Toujours est-il que Mullan signe ici un film choc sur ces drôles de blanchisseries : on y lave le linge sale, mais on n’en ressort pas propre pour autant, et encore moins en odeur de sainteté. Et cet enfer carcéral est véritablement plombé par la religion omniprésente, de la prière matinale aux actions de grâces prandiales, en passant par les lectures dans le réfectoire à chaque repas. Sans oublier la rédemption qui permet à certaines femmes – les religieuses – de maintenir d’autres femmes – les victimes « emprisonnées » – sous leur joug, avec en prime des sévices physiques.

 

Non seulement le film de Mullan a ouvert certains yeux sur cette abomination (1), mais il va encore falloir attendre sept ans pour que les autorités britanniques rendent un rapport de la situation (partielle, toutes les maisons n’ont pas été étudiées) !

Là encore, l’interprétation joue un grand rôle dans la qualité du film : normal, Mullan est avant tout un acteur, alors il ne peut qu’être un réalisateur généreux avec ses interprètes.

Et son trio de premier plan est d’une grande justesse. Toutes les trois sont des pensionnaires convaincantes, chacune dans son malheur et, dirais-je, son injustice. Injustice pour Rose qui perd son prénom à la suite de son enfant (adopté), injustice pour Margaret qui a été violée, et injustice pour Bernadette, beaucoup trop jolie pour être honnête, bien sûr.

Avec en prime Anne-Marie Duff qui est la plus âgée des trois mais interprète semble-t-il la plus jeune !

Et n’oublions pas les nonnes, Geraldine McEwan (bien loin de Miss Marple !) en tête, dont les agissements sont d’une ignominie grave.
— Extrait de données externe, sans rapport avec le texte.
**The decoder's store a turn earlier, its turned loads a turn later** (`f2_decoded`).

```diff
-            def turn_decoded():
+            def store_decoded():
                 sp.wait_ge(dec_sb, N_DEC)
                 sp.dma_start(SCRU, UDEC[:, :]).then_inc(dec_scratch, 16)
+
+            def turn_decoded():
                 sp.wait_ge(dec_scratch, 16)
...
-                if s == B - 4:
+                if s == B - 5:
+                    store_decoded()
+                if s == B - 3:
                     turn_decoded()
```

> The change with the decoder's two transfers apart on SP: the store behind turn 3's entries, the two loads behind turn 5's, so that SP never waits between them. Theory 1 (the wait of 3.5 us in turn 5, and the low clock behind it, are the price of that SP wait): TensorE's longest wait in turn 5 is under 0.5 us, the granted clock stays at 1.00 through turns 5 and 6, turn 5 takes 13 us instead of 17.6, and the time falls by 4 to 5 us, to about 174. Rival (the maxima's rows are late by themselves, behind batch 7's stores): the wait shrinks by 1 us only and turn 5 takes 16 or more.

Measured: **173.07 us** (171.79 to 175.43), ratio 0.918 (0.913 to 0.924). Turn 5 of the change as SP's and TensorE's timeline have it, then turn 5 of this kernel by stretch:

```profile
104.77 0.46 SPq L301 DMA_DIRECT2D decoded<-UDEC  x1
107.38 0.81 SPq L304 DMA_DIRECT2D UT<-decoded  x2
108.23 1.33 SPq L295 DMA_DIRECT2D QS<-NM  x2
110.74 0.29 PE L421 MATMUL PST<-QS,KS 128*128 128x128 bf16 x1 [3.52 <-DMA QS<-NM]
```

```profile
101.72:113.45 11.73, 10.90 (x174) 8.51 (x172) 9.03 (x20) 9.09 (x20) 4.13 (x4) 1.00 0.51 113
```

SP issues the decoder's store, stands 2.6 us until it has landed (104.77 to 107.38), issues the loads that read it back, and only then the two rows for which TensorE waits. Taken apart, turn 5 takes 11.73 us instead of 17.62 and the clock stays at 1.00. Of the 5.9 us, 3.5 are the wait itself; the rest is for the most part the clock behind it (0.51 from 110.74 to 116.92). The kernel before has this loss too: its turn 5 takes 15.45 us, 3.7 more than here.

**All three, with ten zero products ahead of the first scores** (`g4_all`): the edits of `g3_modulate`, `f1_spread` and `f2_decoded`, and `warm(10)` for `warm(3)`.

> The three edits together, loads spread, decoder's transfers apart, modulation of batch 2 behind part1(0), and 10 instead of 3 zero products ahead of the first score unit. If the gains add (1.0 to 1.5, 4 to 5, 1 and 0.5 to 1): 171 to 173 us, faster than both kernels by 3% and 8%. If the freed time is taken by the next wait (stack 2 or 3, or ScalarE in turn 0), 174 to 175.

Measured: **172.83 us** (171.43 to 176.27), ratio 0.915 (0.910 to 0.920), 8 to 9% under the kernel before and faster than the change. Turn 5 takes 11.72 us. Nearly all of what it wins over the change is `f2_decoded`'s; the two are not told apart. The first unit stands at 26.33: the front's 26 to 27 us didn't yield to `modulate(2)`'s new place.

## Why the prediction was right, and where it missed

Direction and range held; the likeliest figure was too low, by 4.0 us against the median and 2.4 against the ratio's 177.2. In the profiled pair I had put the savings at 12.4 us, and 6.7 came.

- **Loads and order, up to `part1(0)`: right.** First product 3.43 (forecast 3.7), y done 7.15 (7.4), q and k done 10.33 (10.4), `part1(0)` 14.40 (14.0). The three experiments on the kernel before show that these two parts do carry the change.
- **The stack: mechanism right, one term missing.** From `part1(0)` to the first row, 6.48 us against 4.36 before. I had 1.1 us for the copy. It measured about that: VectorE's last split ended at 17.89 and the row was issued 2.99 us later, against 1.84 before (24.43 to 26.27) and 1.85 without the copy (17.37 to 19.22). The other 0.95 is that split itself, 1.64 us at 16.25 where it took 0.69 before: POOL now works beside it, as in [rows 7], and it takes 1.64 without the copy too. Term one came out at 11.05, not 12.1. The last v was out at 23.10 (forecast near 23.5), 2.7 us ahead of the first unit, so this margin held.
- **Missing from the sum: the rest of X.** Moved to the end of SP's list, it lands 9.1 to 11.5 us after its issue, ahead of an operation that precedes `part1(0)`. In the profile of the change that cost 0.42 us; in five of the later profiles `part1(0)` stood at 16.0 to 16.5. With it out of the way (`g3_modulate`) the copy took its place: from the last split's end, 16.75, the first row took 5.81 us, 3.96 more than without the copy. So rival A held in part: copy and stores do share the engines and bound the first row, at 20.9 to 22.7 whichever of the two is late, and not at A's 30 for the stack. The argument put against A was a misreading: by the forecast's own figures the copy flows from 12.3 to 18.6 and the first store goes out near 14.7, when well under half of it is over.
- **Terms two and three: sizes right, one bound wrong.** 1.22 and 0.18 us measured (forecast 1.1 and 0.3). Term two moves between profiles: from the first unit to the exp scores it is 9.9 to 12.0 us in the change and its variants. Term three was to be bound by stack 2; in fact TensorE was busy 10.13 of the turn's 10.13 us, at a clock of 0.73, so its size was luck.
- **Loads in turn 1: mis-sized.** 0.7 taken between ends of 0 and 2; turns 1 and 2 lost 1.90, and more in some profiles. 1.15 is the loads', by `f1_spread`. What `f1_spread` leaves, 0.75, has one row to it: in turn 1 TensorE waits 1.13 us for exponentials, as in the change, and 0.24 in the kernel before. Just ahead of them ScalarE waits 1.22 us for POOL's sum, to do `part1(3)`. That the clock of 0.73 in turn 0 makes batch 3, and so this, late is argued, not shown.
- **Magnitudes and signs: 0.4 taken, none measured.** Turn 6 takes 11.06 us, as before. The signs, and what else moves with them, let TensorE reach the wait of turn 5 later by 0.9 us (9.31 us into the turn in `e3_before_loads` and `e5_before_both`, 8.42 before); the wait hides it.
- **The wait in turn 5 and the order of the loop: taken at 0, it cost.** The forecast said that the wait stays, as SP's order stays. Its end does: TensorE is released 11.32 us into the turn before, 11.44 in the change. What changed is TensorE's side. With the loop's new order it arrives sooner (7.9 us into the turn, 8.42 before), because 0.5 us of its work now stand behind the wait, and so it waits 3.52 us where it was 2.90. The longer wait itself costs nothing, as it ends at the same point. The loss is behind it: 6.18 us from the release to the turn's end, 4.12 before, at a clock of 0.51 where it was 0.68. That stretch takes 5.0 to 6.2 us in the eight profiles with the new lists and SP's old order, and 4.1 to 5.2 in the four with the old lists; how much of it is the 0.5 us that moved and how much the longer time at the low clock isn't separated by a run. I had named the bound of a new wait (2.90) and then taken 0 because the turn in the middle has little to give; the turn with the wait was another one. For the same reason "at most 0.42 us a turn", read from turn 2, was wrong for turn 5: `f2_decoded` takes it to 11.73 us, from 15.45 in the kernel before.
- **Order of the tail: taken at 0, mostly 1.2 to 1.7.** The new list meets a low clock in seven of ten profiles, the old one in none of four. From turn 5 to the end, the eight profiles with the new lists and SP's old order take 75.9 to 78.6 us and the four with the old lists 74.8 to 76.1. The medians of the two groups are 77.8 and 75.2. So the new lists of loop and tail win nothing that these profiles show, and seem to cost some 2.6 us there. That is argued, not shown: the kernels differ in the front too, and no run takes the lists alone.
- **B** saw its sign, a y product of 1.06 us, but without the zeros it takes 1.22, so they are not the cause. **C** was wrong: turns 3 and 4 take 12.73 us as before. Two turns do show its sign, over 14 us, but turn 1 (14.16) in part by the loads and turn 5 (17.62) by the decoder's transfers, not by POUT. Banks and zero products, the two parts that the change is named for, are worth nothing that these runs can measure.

Là encore, le principe hitchcockien est appliqué : les méchantes le sont vraiment, et on a plaisir à les haïr.


A voir, rien que pour prendre conscience de la vie de ces pauvres femmes.

 

  1. Les miens entre autres, et ceux qui n’ont vu que le film : le documentaire (Sex in a cold Climate, 1998) a inspiré Mullan pour son scénario.